Basics:  is it cold?  is a dog barking?  Critical point:  opposed to high stakes.  But any assessment is indirect. Causal relation we don't really know.  Limited. Imprecise.  Grades and test scores are inferences.


High Stakes Standardized Testing -- consequences attached to scores. Loss of job, grade retention, media scrutiny.  Standardized Tests are supposed to be uniform.  In order to enable comparison -- PISA and NAEP.  Sorting -- create hierarchies in our current system.

Assumption:  We tend to assume a strong correlation between teaching, learning, and the assessment (sample).

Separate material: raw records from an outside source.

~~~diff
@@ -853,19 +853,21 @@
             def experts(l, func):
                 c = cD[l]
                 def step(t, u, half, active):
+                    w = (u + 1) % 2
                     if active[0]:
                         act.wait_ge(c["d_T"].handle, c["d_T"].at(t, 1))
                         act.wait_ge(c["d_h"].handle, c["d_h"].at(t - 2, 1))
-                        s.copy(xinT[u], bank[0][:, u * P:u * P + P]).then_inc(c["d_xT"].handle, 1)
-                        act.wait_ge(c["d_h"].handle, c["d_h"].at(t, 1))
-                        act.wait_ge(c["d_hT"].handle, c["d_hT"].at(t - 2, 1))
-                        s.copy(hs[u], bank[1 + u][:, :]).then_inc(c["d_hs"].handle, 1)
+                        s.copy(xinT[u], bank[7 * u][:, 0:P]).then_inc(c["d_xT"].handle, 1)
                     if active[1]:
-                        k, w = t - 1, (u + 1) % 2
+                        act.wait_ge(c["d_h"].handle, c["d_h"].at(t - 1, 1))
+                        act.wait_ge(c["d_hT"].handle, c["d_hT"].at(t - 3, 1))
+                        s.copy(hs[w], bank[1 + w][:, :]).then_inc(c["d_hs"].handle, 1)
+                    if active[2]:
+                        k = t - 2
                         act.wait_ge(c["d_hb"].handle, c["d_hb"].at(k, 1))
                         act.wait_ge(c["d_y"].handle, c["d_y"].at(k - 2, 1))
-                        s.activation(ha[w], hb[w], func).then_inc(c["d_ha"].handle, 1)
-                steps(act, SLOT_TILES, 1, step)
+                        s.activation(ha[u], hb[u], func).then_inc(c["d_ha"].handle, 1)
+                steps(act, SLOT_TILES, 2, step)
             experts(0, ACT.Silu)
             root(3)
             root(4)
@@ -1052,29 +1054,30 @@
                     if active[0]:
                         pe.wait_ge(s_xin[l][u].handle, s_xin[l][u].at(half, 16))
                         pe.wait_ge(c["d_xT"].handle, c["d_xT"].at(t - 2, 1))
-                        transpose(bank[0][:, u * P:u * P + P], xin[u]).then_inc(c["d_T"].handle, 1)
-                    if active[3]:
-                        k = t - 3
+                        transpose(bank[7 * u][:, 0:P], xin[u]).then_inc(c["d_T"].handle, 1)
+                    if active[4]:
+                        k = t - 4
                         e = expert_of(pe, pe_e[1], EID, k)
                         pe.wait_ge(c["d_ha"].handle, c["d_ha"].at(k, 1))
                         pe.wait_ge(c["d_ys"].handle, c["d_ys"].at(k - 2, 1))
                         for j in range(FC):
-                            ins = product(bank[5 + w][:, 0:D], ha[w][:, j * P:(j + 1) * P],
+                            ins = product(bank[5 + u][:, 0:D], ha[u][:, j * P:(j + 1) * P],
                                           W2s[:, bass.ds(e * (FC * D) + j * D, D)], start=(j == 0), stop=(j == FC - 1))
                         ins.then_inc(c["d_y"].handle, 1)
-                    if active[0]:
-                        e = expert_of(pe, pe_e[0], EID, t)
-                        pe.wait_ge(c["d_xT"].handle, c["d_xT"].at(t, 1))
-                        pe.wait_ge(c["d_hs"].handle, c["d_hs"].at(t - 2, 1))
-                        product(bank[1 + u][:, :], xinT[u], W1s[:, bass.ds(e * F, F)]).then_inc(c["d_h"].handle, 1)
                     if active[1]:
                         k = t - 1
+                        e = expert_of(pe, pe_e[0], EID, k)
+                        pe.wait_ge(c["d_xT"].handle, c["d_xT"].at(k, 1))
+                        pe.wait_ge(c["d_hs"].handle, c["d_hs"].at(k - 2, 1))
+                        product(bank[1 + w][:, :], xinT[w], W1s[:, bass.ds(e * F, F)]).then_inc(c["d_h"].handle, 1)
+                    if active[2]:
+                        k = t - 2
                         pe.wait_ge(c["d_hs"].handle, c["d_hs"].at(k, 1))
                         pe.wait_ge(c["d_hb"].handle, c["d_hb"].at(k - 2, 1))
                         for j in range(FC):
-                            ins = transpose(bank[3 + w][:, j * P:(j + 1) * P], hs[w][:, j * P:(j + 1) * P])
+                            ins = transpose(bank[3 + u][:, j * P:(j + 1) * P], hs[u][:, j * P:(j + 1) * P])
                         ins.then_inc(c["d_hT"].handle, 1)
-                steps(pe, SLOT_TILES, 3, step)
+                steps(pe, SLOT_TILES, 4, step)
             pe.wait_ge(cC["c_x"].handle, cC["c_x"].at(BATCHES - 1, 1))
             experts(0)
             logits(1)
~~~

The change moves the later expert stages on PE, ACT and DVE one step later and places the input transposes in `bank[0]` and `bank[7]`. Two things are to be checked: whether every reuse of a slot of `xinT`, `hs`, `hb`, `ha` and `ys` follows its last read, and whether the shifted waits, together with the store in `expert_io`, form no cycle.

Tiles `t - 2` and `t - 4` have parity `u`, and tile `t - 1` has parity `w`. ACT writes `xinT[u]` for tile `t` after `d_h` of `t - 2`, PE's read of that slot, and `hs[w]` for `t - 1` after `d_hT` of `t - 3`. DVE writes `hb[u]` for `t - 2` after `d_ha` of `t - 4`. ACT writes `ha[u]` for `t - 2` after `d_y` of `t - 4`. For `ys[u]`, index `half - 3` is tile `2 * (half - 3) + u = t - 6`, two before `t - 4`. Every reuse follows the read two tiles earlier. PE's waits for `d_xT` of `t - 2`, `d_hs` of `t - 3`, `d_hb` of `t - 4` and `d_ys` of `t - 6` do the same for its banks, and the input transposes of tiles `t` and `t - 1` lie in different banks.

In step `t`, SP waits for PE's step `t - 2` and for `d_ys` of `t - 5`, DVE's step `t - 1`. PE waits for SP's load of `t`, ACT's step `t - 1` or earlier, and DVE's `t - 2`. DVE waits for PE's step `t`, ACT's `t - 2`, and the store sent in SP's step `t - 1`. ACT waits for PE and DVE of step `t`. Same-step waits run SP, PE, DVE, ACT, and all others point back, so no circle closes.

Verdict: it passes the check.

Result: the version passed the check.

Theory of Action: consequently we tend to assume that we can infer the amount of learning and the quality of teaching and curriculum from the assessment (sample). So we attach consequences to the assessment, making it "high-stakes".  This causes basic problems:  narrows teaching - no recess, art, music.  Bad pedagogy.  Lecture more -- teacher centered.  Consequences - on low income, children of color corrupts validity. Culture of FEAR AND DISTRESS (emphasis mine).  Charters are gaming the system.  Exit exams - do nothing for students but increase jail time.  Tests:  CANNOT ACCOUNT FOR THE DIVERSITY OF LEARNERS.

TESTING'S TECHNICAL PROBLEMS:  cannot say that X causes Y.  Non-school factors correlate  with test scores.  70% are non-school factors.  20% are school related factors.  Not accurate, not precise.  35%  25%  VAM year-to-year instability -- teacher at top one year, on bottom the next.  Kid dependent.  80% of gain or loss due to random events.

Others:  Killing the profession of teaching.  Mega corporations need to make $$.  That's it.

Test scoring sweatshops -- Craigslist -- 60 seconds spent by a person with no knowledge of the student.

NEOLIBERALISM
David Harvey's definition in 2007 -- de-regulation, free trade, -- divest from public sector.  Neoliberal Corporate Education Reform:  Pearson does what the state did.  Break unions. Public money moves to private business.  Business model -- with COO and CEO at the head, etc.

Narrowing the purpose of education to economics - pay attention to people's needs but now it's purely an economic reason.

Non-democratic bodies -- School Boards often appointed.  Charter Boards -- private - Corporate Education Reform.



Fabricant & Fine - 2013.  Hunter College -- "offer a compelling analysis of the promise, politics, and problems of charter schools.  $500 - $700 billion -- the New Gold Rush -- takes money out of our neighborhoods.  [Bankrupt our public school systems (mine)]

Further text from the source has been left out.